Backstory: in additional to offsite/cloud, I maintain two local copies of captures: one on a NAS and the other on a local PC. PC copy is NTFS on high quality drives (WD Blacks or Red Pros or Seagate Exos X-series) and the NAS was ZFS with duplication for some years then later migrated to Stablebit Drivepool running on high reliability drives (Red Pro, Ironwolf Pro or Exos X.) In short, all fairly robust, quality hardware and software. I typically capture on one PC then, post-capture, copy the file(s) to these two remote destinations. I use BeyondCompare to regularly compare directory trees between the two systems to keep things in sync, but I generally have not done bit-level comparisons.... there is on the order of 30+TB worth of captures so bit-level would take forever!
I had to do some data migration recently so I decided to do some bit-level compares for the first time in a long while before moving data. To my surprise, across about 12TB that I compared between the two systems, two files showed up with a single bit difference between copies. One is a 47GB SD DV capture, the other is a 209GB huffyuv file. In both cases a single bit is flipped and I don't have a good way to check offhand which is the 'good' file. I can pull down the cloud copy but given the sizes... ugh. I know where in each file the flip has occurred, so I'm going to try arithmetic + virtualdub to see if I can hone in on the frame in each file where the error occurred--hopefully it'll manifest as some corruption.
Interestingly, both files were captured in early 2013, within a couple of months of each other.
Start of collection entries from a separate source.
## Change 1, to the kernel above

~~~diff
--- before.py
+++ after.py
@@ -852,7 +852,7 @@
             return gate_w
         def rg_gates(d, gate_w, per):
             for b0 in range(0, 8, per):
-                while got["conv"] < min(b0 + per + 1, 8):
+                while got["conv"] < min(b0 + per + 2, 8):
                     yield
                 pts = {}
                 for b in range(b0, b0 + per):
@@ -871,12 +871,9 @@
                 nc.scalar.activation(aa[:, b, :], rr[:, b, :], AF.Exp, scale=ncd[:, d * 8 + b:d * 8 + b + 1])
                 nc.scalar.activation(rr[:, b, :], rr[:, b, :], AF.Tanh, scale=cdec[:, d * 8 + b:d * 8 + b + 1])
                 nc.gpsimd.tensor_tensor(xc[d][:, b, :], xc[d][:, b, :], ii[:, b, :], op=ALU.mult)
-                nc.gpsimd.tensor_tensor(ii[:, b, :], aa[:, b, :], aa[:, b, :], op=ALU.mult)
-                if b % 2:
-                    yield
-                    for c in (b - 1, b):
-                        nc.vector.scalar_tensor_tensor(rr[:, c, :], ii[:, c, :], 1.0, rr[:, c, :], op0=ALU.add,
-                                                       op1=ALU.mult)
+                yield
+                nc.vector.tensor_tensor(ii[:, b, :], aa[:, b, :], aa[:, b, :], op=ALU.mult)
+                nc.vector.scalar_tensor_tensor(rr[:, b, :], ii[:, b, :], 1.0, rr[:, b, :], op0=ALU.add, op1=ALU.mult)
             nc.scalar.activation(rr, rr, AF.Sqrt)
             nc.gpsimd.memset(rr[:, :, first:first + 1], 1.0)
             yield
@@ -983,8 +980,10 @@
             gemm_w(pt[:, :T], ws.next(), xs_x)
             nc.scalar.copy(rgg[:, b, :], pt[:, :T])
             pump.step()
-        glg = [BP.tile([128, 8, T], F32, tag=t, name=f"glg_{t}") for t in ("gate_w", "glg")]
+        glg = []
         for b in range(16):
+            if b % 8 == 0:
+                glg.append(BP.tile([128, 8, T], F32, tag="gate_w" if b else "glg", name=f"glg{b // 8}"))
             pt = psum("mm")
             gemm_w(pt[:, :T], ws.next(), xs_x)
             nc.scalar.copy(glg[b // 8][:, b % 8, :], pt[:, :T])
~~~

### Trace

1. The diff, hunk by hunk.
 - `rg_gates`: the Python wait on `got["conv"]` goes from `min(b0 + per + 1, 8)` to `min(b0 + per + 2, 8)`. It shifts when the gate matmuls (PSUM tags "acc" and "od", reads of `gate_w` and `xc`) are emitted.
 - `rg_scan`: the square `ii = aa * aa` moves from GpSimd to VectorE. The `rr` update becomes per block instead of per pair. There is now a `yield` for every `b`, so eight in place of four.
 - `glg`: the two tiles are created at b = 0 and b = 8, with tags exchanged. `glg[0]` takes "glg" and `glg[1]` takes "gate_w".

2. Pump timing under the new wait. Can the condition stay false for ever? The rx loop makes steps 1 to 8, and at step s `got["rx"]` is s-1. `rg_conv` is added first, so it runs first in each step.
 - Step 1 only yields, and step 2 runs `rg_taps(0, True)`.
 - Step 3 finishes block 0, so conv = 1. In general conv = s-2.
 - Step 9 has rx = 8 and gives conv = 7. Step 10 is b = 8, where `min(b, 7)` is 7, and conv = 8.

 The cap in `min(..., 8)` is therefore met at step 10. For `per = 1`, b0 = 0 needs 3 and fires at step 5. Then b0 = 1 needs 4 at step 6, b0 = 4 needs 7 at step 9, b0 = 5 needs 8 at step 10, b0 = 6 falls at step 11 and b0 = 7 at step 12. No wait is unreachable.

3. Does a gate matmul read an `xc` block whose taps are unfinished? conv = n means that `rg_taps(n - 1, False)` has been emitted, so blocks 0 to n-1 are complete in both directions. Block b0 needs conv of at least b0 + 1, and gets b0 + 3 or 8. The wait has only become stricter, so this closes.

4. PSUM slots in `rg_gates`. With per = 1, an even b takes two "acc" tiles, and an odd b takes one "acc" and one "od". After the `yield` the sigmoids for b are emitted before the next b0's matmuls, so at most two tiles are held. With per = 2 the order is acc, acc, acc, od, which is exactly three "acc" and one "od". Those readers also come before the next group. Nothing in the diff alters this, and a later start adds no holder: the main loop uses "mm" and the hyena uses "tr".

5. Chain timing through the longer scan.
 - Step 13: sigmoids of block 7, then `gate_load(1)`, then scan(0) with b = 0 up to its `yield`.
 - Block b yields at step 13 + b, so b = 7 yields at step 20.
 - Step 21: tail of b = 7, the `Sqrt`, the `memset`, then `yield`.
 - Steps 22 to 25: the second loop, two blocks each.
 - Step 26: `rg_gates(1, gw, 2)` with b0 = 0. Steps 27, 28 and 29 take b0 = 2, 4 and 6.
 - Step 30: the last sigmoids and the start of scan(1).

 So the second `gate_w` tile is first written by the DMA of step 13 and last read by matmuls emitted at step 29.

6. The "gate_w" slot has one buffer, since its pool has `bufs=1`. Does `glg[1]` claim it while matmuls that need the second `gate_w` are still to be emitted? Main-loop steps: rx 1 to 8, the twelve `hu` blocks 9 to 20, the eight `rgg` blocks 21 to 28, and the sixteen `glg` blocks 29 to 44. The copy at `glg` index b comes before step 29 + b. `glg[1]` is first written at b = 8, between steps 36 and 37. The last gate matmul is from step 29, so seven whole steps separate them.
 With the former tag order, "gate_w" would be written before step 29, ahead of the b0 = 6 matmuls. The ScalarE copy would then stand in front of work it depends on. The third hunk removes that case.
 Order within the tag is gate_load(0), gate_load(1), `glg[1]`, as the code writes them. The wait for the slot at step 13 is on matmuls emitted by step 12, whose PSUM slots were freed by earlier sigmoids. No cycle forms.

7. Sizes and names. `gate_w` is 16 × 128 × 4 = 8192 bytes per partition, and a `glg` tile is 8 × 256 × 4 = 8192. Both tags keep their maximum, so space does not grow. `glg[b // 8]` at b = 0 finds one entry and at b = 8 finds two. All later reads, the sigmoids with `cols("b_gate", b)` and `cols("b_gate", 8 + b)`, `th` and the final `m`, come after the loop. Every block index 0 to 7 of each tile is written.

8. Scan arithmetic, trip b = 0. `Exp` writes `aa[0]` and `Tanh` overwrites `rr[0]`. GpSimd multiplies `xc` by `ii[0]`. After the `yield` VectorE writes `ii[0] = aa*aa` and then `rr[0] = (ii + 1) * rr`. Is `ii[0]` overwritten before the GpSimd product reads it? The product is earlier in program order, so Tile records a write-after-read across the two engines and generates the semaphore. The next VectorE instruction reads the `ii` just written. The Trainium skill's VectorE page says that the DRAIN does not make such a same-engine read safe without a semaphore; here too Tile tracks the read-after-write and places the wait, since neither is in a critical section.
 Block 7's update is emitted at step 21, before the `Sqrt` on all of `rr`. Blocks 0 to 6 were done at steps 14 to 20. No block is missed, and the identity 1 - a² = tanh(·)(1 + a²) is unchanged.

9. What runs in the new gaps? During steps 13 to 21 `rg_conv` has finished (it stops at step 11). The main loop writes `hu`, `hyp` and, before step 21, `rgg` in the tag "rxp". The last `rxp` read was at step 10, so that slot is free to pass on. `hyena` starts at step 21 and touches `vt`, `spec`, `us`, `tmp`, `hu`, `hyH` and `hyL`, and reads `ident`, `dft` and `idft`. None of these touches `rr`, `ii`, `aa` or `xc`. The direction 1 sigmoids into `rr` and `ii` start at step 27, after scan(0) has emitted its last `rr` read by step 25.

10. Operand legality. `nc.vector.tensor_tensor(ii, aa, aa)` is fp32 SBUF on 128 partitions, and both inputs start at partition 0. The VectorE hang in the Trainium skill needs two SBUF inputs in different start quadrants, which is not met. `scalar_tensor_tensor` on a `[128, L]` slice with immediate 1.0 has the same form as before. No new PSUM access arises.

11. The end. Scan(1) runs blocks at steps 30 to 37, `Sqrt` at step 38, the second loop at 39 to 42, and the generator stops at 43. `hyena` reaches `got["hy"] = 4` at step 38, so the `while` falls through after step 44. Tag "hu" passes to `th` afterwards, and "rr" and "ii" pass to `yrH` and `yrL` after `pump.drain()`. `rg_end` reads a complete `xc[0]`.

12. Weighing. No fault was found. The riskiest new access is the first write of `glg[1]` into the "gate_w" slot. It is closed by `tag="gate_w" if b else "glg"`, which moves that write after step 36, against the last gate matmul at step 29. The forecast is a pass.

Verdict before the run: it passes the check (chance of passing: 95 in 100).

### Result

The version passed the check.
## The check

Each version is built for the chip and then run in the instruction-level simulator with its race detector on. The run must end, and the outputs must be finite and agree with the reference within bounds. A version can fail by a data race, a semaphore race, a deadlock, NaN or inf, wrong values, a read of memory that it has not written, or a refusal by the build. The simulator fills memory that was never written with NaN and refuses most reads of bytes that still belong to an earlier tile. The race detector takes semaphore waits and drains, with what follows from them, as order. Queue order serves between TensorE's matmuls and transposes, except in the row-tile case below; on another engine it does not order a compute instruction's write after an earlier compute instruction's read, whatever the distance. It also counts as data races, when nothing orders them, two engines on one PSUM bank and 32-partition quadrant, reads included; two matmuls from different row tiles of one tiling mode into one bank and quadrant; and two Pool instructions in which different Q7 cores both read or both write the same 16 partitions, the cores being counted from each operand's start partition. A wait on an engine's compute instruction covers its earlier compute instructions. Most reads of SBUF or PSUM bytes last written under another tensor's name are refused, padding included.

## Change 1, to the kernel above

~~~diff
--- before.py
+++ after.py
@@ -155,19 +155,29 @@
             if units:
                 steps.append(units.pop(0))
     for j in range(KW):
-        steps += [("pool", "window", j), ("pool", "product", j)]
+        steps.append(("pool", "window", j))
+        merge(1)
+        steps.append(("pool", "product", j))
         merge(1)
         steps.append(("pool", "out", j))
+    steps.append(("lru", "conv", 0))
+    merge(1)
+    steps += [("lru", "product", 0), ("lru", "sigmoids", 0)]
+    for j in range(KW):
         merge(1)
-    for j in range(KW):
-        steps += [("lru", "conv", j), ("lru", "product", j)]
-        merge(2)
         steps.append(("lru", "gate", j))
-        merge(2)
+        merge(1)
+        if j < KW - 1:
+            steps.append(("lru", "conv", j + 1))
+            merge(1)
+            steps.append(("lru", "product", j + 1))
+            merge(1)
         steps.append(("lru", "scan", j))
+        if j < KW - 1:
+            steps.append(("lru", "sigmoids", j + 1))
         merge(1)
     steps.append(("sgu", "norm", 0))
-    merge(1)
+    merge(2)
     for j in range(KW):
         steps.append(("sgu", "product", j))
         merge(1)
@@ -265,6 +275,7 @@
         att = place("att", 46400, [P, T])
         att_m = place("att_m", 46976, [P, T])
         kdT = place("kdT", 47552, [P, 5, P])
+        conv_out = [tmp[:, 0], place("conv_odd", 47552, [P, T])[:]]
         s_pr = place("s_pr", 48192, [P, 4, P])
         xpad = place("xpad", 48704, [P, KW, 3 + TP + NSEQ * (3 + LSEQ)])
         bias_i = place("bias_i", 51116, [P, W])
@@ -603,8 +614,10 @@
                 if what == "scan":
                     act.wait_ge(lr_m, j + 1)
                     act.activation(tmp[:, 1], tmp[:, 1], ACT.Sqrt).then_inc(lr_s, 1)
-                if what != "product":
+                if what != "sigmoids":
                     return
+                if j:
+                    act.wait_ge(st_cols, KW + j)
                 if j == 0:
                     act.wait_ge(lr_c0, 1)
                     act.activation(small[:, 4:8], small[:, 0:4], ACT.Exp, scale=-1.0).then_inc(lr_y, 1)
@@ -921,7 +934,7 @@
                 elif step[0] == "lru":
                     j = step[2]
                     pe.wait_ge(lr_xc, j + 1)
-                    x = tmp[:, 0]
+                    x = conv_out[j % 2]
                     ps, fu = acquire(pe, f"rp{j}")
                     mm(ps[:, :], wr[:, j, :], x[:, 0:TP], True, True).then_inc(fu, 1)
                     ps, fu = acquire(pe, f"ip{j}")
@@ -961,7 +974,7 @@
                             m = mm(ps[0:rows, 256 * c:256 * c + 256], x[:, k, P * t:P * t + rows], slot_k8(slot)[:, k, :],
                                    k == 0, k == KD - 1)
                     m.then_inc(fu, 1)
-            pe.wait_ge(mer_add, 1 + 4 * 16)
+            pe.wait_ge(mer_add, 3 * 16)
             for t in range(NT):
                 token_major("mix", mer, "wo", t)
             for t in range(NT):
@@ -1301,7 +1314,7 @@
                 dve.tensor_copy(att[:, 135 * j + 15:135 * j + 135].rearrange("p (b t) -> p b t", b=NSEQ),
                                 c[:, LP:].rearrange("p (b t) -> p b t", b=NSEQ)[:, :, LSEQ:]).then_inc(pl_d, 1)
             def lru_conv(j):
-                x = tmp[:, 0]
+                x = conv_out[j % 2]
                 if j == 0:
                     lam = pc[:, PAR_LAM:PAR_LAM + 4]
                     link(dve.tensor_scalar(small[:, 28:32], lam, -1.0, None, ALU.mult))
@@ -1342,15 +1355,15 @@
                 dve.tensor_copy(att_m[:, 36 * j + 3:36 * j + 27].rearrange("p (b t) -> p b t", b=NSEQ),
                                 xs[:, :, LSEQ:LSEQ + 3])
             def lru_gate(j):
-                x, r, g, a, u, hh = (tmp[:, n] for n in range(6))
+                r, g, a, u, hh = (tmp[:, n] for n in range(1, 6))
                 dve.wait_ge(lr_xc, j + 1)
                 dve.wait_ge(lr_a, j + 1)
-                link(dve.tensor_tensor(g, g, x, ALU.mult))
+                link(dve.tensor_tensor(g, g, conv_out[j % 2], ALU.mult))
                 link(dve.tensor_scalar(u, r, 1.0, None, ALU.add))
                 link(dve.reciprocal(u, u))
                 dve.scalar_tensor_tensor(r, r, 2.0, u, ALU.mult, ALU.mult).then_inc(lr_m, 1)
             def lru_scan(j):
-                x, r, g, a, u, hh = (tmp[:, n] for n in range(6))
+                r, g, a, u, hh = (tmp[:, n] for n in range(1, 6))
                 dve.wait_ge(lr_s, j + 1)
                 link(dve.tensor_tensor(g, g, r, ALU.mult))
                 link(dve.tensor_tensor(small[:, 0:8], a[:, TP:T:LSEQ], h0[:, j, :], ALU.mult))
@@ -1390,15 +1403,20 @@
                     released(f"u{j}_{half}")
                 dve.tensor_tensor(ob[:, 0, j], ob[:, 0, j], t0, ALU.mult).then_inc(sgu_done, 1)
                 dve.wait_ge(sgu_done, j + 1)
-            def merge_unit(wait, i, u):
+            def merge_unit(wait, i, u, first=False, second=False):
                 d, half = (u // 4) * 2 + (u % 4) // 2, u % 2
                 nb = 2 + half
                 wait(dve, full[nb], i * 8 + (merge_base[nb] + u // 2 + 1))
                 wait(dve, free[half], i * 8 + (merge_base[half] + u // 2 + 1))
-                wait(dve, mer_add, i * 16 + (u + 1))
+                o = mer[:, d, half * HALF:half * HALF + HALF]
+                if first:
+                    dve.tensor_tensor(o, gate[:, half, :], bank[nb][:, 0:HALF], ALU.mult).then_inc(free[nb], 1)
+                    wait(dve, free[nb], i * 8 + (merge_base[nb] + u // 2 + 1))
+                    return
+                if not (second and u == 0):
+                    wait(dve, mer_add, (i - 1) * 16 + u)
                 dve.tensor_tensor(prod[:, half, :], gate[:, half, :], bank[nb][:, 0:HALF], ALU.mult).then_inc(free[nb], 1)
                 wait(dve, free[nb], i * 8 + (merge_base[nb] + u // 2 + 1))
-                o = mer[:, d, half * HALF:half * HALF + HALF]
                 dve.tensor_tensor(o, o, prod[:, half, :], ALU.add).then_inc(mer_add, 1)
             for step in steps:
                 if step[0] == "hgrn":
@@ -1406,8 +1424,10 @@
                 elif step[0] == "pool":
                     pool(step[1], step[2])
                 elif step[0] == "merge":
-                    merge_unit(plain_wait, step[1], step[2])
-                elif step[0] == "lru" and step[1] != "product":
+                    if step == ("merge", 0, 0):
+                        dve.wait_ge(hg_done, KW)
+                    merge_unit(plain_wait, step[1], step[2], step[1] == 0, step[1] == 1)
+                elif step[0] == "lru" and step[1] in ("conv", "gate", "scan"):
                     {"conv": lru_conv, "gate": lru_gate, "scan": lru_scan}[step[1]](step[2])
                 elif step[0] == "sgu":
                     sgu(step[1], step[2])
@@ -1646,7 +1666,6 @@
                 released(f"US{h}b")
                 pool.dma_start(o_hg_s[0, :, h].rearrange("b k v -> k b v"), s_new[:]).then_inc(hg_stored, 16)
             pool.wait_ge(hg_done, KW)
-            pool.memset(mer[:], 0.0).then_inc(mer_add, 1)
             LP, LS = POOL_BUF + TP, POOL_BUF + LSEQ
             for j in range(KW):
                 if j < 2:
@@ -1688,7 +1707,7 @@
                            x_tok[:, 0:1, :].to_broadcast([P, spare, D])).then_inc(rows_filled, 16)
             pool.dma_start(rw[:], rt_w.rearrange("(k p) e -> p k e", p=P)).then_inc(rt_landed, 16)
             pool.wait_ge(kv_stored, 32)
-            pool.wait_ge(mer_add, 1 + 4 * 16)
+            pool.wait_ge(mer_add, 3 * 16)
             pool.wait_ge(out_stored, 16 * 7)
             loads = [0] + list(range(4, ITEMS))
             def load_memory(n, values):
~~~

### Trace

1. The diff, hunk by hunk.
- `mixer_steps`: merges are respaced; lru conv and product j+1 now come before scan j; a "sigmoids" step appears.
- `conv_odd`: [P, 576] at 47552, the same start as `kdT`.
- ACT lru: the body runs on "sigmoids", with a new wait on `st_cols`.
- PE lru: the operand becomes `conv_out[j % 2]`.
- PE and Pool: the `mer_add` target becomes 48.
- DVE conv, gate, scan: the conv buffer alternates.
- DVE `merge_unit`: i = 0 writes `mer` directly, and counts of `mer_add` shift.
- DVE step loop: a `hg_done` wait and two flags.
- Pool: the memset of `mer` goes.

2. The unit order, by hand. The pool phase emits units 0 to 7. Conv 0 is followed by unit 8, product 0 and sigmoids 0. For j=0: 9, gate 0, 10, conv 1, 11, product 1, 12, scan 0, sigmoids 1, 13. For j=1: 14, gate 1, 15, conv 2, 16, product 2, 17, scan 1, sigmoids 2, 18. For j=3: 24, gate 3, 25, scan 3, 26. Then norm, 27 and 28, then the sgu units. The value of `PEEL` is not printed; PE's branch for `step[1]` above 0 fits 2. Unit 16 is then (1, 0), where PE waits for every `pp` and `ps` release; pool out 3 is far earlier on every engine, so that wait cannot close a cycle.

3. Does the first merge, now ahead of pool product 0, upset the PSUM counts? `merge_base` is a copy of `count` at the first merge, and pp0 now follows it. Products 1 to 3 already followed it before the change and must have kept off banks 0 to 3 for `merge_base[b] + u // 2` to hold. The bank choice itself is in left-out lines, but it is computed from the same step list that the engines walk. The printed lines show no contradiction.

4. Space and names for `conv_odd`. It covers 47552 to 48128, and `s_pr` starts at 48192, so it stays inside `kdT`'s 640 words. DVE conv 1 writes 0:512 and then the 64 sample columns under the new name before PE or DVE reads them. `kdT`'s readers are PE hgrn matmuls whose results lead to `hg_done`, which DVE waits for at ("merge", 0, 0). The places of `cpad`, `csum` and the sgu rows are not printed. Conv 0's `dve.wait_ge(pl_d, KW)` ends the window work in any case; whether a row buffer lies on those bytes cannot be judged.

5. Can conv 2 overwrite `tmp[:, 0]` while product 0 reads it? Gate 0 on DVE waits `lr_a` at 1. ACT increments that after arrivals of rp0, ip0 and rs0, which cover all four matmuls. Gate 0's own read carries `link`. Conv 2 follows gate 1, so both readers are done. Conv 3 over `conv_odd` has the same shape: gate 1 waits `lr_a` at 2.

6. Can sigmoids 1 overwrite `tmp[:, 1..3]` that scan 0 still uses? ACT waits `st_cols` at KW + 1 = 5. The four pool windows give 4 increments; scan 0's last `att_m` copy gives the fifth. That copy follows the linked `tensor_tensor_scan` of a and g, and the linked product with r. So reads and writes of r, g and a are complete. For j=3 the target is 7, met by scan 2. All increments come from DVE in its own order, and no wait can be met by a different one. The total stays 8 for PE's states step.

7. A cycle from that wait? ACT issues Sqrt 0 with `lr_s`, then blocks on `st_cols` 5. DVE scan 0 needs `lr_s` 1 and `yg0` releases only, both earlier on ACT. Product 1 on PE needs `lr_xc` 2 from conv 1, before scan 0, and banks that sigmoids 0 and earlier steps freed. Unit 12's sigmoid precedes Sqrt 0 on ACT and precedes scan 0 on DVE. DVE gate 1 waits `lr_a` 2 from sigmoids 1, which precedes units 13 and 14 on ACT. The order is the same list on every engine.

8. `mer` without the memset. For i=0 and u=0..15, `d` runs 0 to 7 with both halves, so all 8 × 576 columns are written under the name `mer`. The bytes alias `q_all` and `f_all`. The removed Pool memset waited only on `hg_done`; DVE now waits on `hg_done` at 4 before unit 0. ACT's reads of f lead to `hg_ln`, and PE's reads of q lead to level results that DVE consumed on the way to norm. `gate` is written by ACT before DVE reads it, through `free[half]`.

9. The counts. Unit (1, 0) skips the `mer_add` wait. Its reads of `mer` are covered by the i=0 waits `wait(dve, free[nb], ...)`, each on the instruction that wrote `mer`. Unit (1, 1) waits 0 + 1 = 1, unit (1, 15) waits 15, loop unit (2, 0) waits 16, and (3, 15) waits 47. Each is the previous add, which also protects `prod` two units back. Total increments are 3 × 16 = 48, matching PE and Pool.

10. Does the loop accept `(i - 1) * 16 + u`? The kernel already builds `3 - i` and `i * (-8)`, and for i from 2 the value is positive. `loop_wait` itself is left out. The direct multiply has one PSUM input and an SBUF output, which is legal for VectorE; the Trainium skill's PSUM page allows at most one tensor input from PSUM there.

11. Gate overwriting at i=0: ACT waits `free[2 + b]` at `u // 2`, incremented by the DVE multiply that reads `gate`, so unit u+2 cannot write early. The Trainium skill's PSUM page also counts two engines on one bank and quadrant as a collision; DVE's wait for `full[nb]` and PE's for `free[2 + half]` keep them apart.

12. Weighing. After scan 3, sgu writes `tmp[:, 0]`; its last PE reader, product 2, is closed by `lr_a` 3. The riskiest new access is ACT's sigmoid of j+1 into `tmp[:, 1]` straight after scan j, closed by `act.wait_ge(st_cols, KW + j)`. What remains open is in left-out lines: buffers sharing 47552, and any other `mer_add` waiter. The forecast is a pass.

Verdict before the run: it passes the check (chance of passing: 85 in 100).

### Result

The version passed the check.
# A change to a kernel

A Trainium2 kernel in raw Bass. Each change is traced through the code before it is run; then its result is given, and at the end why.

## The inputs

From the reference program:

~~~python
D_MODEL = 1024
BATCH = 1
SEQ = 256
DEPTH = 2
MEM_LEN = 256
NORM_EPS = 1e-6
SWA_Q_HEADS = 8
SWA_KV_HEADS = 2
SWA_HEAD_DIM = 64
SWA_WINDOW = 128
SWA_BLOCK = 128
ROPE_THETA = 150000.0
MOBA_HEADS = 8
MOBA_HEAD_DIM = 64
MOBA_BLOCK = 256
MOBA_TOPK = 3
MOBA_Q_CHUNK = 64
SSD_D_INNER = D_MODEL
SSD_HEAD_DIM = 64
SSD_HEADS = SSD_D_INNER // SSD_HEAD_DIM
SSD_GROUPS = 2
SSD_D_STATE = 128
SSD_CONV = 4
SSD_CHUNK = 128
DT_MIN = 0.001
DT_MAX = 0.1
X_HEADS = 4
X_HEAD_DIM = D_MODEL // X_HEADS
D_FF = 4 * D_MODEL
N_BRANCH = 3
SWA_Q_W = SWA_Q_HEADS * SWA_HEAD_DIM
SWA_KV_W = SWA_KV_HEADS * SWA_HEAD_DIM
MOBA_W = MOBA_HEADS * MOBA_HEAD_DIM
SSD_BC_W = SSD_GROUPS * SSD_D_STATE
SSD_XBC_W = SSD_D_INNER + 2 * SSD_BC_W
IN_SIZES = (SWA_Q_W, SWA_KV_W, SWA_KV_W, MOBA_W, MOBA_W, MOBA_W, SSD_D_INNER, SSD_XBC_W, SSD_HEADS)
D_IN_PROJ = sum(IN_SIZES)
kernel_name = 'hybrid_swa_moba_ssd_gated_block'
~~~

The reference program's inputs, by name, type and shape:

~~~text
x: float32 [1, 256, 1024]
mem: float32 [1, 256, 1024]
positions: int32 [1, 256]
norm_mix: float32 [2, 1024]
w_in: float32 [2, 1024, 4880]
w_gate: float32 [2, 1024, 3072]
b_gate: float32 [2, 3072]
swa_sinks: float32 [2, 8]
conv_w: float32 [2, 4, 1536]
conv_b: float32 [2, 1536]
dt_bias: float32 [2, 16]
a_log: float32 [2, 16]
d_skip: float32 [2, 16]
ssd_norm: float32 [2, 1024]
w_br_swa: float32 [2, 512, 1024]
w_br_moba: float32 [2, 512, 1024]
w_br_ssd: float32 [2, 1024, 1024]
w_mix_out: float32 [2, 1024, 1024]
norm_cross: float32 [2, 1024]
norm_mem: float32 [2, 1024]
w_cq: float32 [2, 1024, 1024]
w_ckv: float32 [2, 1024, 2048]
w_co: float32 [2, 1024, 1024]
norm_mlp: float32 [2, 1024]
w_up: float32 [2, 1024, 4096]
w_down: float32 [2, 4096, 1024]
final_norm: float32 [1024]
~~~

While I need to do the post-mortem on how this occurred in the first place, and put in measures to ensure it doesn't happen again, what I'd like to know is whether there is an automated test mechanism I can run against captures, that is codec aware, to detect corruption issues. Similar to using 7-zip to test an archive. Since I often capture but do not post-process (unless there's an immediate need to) I'm counting on the integrity of these files both at capture-time and during deep storage. Not having an action in my workflow to verify integrity (both post-capture and routinely as part of long-term storage) is a big hole in my workflow. Tools that can help with this would be useful!
+ Reply to Thread
Results 1 to 5 of 5
I use Multipar, which is a frontend to handle PAR2 files. PAR2 can both check to see if any bits have changed since you first created the PAR2. And at the cost of using up more storage, it can fix damaged files with repair blocks. One repair block can be used to fix one damaged block of the original file. You can tell the program how big or small you want the blocks, with big blocks being more efficient but are not good for random damage throughout a file.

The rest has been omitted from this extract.